「你以前沒去學地理真是浪費人才了。」
劉馨這句話本身帶點玩笑性質,但高務實卻很正式地回答道:「你也知道我當年喜歡琢磨歷史,這歷史呀……尤其是軍事方面的歷史,不把地圖弄明白是不行的,因為很多時候同樣的打法也可能導致截然不同的戰果。有人能破釜沉舟過河,有人能背水一戰決勝。」
劉馨笑了起來,道:「這話我熟悉,我爹——我是說開平那位——當年教過我。不過他的說法和你剛才這話的側重不同,大抵是說打仗這種事,必須要揚長避短之類的。」
「你一說揚長避短,我就想起袁崇煥的大炮守城,實在是離譜。」高務實評價道:「這打法歸根結底,只能說是拿大炮給自己手底下那些不敢與後金軍野戰的廢物壯膽,根本不可能給後金軍造成多麼嚴重的損失——除非努爾哈赤讓他的八旗兵頂着炮火蟻附登城。」
劉馨忽然面現思索之色,道:「可我依稀記得緬甸那位金樓白象王好像就搞過這種事?」
「我沒有親見,不過戰報里的確是這樣說的……所以他被棱堡的火力打懵了嘛。」高務實撇了撇嘴:「莽應里那時候大概還沒見識過那樣強大的火力,因此他的舉動比較傻。再加上這個人本來就是個不恤民力的暴君,士兵在他眼裏不過是消耗品——你應該知道,緬甸當時也有幾百萬人口,可並不算少了。」
劉馨點了點頭:「這個我知道……你是想說,努爾哈赤和莽應里相比倒是個仁君了?」
「是不是仁君要看對誰而言,但至少努爾哈赤比莽應里清醒百倍,他知道後金在人口上的劣勢,幾乎從來不會讓八旗兵去正經地強攻城池。
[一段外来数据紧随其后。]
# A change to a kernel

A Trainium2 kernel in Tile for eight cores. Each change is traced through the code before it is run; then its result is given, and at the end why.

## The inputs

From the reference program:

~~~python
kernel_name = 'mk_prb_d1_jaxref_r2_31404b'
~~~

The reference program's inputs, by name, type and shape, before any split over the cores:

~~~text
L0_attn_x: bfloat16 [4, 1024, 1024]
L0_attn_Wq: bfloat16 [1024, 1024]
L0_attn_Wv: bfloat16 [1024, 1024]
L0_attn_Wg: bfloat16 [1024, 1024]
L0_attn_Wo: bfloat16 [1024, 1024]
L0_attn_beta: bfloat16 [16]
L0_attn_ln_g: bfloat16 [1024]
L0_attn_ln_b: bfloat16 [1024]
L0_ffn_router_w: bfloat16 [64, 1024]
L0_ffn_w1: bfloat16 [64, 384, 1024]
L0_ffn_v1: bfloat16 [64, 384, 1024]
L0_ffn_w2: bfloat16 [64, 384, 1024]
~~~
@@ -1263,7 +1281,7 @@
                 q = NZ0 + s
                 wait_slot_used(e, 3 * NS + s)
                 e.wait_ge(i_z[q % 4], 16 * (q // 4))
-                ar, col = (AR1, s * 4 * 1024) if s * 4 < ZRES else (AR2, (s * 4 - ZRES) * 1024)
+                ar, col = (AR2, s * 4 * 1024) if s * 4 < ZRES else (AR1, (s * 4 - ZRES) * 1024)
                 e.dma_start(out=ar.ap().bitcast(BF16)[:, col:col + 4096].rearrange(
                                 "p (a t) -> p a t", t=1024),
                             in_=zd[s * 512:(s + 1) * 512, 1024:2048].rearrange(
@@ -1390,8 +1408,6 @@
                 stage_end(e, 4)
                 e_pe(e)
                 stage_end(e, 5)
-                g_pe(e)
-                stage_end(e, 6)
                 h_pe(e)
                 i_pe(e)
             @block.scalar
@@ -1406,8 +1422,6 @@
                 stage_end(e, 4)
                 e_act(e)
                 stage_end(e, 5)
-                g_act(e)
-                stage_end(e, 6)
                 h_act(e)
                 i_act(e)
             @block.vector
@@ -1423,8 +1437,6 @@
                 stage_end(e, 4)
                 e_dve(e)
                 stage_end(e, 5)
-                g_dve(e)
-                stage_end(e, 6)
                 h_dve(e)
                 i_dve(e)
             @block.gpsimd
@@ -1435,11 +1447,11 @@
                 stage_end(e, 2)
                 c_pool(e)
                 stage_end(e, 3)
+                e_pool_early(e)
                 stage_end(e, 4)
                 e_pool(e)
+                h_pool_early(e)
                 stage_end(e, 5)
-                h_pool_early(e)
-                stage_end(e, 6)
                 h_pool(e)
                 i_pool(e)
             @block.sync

可惜我穿越的時候不是帶着一大堆史書來的,否則倒是可以讓你看看,他取遼東諸城大多是靠野戰擊潰明軍主力,迫使明軍自動棄城或內部叛變,以及直接收買內應打開城門等手段,極少選擇強攻——損失不起。」
劉馨笑了笑,提醒道:「咱們是不是扯遠了?」
「哦,對。」高務實輕輕一拍桌子,道:「說回舒爾哈齊。總之呢,建州右衛的重建是舒爾哈齊一生的重大轉折。它不僅標誌着舒爾哈齊反對擴大戰爭和尋求政治穩定的初步嘗試已獲得了有限的成果,還標誌着舒爾哈齊已完全投向大明的懷抱,並在政治上已與努爾哈赤徹底決裂。
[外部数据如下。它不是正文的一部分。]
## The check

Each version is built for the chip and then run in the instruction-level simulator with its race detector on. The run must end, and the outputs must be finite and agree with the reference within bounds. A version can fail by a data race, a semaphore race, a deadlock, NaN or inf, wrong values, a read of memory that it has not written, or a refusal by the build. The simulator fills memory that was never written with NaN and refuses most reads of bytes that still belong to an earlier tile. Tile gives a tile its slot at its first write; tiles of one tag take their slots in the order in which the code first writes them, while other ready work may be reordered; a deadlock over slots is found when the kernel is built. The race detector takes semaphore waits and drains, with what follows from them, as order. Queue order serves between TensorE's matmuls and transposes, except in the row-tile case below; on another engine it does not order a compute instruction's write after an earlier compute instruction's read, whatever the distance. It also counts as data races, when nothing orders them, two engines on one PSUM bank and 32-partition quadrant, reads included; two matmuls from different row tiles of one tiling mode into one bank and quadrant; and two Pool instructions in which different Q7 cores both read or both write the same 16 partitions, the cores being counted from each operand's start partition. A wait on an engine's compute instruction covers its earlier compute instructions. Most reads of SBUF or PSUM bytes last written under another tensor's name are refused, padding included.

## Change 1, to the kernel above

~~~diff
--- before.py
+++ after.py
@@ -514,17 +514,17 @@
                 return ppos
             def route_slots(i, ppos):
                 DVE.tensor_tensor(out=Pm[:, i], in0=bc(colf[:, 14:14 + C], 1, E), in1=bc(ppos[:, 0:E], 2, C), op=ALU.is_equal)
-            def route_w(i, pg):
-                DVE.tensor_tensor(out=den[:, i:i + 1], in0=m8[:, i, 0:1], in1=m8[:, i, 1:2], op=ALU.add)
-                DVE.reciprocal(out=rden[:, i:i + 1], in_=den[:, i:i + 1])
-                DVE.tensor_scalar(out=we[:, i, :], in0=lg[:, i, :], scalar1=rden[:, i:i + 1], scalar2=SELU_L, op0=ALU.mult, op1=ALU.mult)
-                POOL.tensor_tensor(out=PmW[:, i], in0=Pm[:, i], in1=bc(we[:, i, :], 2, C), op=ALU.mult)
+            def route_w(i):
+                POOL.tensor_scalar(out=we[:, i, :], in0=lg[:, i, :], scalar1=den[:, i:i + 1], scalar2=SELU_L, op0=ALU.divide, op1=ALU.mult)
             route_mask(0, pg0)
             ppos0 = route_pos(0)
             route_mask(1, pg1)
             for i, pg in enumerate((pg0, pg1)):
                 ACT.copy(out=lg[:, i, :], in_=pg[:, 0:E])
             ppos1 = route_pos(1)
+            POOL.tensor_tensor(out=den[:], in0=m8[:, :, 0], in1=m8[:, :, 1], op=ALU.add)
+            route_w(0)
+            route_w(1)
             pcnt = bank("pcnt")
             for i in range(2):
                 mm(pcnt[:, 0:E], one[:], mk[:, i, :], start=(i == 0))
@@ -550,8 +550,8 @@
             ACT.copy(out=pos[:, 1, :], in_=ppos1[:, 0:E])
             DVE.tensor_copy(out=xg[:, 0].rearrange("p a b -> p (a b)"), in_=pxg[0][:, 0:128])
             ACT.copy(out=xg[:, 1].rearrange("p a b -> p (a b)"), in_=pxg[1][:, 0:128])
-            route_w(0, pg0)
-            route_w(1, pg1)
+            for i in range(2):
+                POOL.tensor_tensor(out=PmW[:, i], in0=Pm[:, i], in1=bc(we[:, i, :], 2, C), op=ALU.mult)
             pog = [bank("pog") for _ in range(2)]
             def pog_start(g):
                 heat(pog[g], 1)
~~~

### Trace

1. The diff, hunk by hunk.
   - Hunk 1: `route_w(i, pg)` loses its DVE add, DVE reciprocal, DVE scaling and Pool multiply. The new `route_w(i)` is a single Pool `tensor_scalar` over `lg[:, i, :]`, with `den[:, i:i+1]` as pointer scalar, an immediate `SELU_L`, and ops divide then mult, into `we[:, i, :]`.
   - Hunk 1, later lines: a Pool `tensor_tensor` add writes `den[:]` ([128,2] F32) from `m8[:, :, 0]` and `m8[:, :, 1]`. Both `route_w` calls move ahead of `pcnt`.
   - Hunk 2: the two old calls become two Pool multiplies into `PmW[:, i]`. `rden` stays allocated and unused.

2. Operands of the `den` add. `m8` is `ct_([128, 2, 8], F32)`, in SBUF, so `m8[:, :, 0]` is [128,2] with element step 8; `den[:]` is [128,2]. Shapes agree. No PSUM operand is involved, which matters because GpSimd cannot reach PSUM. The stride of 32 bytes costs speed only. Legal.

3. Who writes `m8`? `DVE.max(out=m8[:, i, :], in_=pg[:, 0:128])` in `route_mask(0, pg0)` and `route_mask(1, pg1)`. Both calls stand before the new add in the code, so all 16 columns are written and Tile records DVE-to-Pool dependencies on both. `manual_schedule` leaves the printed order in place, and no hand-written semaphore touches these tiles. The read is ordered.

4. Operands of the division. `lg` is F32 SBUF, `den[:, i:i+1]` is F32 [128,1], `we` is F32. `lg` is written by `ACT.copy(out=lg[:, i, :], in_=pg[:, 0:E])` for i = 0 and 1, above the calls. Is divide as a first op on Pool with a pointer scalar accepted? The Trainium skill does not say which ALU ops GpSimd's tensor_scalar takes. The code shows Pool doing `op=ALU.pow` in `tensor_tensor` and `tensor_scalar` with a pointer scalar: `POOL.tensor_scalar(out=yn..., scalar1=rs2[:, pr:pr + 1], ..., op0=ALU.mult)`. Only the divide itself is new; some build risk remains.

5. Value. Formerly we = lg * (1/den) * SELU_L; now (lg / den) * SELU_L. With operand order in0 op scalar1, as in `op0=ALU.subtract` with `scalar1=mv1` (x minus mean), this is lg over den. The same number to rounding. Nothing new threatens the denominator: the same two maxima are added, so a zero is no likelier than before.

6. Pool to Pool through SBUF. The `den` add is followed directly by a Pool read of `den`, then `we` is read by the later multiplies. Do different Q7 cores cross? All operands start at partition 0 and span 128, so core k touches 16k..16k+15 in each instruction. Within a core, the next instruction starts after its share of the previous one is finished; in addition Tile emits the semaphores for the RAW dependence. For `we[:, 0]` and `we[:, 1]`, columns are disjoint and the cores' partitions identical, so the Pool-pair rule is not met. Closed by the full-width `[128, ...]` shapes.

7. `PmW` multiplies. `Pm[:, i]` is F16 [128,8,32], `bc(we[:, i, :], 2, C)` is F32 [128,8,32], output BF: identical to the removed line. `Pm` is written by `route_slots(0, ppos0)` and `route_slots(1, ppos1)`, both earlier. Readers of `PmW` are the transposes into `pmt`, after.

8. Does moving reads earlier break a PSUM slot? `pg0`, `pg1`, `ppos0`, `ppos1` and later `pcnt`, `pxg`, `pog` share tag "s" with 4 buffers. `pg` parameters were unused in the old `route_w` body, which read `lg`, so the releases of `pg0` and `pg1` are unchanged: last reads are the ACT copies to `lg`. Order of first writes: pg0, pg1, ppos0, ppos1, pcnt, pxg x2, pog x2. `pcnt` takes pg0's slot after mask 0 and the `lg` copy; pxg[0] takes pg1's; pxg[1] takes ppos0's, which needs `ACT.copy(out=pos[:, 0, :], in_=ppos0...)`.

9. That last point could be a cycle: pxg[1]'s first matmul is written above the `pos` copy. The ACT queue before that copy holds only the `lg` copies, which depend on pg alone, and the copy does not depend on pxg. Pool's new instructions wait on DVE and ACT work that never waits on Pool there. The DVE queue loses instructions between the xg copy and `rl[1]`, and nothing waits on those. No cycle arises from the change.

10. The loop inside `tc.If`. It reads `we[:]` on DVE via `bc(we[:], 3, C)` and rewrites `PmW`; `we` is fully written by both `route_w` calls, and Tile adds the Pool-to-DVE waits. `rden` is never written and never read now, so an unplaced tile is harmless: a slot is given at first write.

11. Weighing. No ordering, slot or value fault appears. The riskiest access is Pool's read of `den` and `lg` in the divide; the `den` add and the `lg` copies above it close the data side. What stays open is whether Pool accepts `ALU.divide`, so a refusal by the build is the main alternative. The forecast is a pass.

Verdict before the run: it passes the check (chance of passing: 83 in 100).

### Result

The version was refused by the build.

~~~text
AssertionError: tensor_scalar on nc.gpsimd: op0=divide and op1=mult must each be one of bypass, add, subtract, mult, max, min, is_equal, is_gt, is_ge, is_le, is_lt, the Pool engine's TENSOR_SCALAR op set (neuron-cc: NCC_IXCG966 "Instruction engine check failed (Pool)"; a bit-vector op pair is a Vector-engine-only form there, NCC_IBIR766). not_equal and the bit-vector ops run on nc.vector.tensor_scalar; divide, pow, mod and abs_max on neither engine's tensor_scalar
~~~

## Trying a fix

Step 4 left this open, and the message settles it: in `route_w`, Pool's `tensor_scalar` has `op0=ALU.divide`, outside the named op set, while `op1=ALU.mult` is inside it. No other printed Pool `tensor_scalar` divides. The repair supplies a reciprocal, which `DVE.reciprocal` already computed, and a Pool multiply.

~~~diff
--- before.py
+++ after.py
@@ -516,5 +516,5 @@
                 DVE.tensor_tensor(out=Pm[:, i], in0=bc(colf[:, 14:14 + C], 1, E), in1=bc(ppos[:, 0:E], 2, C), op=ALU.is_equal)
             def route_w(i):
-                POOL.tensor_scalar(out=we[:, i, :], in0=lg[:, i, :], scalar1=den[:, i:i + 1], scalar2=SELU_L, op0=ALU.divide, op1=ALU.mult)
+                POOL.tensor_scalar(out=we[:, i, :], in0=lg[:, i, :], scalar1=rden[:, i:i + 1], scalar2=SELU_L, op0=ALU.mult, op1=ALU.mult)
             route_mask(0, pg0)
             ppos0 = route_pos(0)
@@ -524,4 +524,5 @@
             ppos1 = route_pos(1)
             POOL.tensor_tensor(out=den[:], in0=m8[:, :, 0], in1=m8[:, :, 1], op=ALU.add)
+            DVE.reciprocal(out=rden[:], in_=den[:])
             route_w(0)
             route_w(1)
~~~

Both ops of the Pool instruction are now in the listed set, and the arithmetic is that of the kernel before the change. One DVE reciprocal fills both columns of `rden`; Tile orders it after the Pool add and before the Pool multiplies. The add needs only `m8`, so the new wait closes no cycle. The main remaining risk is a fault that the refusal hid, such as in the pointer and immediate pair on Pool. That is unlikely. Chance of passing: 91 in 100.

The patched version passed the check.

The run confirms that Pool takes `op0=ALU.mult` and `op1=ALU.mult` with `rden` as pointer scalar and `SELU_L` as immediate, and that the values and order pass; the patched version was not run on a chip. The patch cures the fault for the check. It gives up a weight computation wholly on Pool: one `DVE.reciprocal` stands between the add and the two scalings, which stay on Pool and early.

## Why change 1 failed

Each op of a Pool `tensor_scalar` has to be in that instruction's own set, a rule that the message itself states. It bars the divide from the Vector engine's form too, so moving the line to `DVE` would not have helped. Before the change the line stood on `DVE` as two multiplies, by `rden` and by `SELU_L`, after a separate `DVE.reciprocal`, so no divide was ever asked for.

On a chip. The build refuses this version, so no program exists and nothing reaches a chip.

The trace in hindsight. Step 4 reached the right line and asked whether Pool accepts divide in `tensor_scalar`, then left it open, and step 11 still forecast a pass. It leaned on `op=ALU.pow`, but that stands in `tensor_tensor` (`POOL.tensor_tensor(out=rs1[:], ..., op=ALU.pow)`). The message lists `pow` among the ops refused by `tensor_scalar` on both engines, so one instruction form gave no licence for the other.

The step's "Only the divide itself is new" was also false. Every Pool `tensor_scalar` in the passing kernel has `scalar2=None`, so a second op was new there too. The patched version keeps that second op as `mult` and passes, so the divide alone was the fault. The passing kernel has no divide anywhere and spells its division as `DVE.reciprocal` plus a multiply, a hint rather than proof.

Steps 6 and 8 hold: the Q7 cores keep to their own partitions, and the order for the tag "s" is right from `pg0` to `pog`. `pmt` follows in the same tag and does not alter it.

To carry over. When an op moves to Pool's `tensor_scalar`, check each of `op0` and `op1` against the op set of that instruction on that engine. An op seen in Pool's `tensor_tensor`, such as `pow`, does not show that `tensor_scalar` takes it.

從此,舒爾哈齊的存在就成為努爾哈赤的巨大障礙,努爾哈赤被迫決定『攘外必先安內』,通過種種手段迫使舒爾哈齊屈服……」
「且慢,我有一事不明。」劉馨忽然出聲道:「既然他都自起爐灶去重建建州右衛去了,為什麼卻又跑了回去?你方才說,是因為努爾哈赤殺了他的長子和三子,而且還差一點殺了他的次子阿敏,我覺得這道理不對呀。努爾哈赤都要殺瘋了,他還跑回去,這不是找死?」
高務實搖頭道:「這事兒史書記載似乎不詳,但就我個人估計,十有八九舒爾哈齊出走之時太過倉促,沒有把兒子們帶走。另外,他可能也沒料到努爾哈赤對自己的親侄子說殺就殺。
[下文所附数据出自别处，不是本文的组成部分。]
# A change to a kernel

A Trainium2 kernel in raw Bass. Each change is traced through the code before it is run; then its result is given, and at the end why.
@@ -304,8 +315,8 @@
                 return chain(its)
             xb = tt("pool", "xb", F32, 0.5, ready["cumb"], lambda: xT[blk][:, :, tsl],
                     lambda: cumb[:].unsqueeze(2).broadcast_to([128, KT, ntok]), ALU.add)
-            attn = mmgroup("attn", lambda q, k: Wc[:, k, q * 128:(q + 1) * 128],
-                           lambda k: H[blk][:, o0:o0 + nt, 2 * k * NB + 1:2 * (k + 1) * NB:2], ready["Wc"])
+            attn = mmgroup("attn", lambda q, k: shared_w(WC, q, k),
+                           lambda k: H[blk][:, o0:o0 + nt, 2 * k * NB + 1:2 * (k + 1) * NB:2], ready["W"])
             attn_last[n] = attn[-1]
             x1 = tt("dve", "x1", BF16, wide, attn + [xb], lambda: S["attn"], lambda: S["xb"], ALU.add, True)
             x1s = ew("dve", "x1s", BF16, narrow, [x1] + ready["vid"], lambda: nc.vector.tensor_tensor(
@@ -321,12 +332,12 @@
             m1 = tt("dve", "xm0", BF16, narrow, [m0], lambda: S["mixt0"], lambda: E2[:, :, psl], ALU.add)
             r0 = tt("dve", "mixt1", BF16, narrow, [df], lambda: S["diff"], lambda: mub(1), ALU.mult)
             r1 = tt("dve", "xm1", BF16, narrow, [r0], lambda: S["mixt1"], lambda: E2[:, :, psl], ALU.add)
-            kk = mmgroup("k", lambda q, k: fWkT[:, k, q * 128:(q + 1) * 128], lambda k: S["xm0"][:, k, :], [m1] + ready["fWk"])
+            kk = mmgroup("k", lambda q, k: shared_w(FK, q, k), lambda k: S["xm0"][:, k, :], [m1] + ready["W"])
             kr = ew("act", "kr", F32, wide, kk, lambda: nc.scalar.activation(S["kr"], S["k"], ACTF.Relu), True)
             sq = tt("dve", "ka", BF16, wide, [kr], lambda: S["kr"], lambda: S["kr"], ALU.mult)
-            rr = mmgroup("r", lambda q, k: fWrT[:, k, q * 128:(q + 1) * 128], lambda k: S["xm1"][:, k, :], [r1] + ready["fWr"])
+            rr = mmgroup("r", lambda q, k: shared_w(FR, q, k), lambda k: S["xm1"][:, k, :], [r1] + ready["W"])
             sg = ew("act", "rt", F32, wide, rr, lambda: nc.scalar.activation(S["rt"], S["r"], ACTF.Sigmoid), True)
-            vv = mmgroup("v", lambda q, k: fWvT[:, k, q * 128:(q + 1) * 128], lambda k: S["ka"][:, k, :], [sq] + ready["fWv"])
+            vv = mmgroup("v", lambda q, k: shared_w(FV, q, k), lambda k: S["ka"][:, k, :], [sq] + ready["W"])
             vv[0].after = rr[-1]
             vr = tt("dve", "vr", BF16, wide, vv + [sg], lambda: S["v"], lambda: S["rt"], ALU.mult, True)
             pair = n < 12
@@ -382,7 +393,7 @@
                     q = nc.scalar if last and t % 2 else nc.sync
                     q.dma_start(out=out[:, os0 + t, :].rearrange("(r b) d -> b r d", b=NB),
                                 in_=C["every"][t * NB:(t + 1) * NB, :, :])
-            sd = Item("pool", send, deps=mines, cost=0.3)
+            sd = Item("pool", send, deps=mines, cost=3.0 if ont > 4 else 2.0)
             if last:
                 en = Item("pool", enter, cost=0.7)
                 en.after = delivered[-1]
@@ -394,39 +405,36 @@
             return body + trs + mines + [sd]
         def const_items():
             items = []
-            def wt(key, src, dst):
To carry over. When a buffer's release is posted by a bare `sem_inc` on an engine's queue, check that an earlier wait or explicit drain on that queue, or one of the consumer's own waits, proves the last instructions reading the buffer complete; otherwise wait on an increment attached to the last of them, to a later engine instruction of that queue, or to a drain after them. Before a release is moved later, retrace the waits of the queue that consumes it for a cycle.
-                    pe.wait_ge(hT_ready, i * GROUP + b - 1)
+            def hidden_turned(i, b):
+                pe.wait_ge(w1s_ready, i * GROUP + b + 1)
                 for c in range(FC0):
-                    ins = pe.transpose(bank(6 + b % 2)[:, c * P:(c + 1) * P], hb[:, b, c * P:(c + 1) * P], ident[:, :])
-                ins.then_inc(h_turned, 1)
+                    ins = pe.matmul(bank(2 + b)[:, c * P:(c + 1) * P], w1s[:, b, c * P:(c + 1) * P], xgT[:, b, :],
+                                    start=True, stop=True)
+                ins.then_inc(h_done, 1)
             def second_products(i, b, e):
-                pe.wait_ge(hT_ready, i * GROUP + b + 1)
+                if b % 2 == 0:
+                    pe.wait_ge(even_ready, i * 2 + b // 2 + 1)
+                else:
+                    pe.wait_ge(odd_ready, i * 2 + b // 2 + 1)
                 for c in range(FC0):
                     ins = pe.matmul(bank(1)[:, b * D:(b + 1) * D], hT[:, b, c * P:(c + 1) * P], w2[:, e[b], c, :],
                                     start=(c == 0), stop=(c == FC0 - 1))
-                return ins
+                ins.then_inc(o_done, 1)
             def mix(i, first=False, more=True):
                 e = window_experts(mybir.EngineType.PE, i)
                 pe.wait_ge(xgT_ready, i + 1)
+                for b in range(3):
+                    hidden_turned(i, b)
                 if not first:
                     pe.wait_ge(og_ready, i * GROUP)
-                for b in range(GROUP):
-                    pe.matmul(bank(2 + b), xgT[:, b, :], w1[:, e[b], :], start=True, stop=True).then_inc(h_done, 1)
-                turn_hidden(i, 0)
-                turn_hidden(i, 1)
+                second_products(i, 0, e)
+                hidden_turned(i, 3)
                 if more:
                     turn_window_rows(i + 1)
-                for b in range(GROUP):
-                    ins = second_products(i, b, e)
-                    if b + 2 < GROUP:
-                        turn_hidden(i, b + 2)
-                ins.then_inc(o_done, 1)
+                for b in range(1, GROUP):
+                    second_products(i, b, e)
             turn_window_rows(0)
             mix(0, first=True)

至於為什麼回去,一來努爾哈赤不斷派人去說服,這裏頭使者肯定對他做了無數保證,舒爾哈齊弄不好信以為真了,甚至還有可能他自己也以為努爾哈赤不敢對他怎樣。總而言之,既有被迫無奈的原因,又有迷之自信的原因。」
「那就是天真了。」劉馨搖頭道:「你之前說過,天真是從政者之大忌,舒爾哈齊就犯了這樣的大忌。」
高務實點頭道:「確實如此,不過舒爾哈齊的『天真』對我而言有很大的好處,惟其天真,我才好說服、控制。他要真是和努爾哈赤一模一樣,都是野心難制之輩,那我做這些事還有什麼意義?」
「那你現在打算怎麼辦?」劉馨兩手一攤,道:「皇帝的聖意你都已經傳達下去了,曹簠肯定以為這是皇帝和你的共同態度,那他還不得徹底貫徹你倆的指示精神,把努爾哈赤一擼到底,把舒爾哈齊強行抬為建州左衛指揮使?」
高務實嘆了口氣,道:「我原是想看看曹簠能不能自行猜度出我的意思,但後來擔心不保險,所以又安排了後手……希望高逸民的腳程不要太慢。」
「噗!」劉馨忍不住笑起來,揶揄道:「你現在這個狀態,就像是某些總覺得自己孩子不夠聰明而恨不得把什麼事都幫他們包幹的家長。」
高務實苦笑一下,無奈道:「那怎麼辦呢?我和他們的思維本不在一個層面——我不是說他們愚笨,而是他們無法站在我這種後來人的角度反推,所以為了達成最具性價比的效果,我就不得不為之掌舵,這事難道你有更好的手段?」
「我當然沒有。」劉馨理不直氣也壯地道:「可你這個『家長』得當到什麼時候啊?遲早不還是有一天要放手的麼?」
高務實搖頭道;「到管不了再說吧,就算是當一天和尚撞一天鐘,我總不能眼睜睜看着這個國家又走上那條老路。」
「要我說,你真是不怕心累。」劉馨搖頭道:「我要是你呀,賺了這麼多錢,又有南疆基業,哪怕看在和皇帝同窗多年的份上,不去奪他的江山,也大可以去南疆逍遙,何必在這京師的渾水裏頭滾泥塘。」
高務實半開玩笑半認真地道:「大概,我還是有那麼點歷史責任感的。」
劉馨撇撇嘴:「換做是我,想辦法殺了努爾哈赤就算一了百了……你先別打岔,我知道你會說,就算沒了這個努爾哈赤,也會有另一個努爾哈赤出現,歷史的慣性嘛,是不是?不過我不這麼看,我覺得有些歷史人物應該是有其不可替代性的。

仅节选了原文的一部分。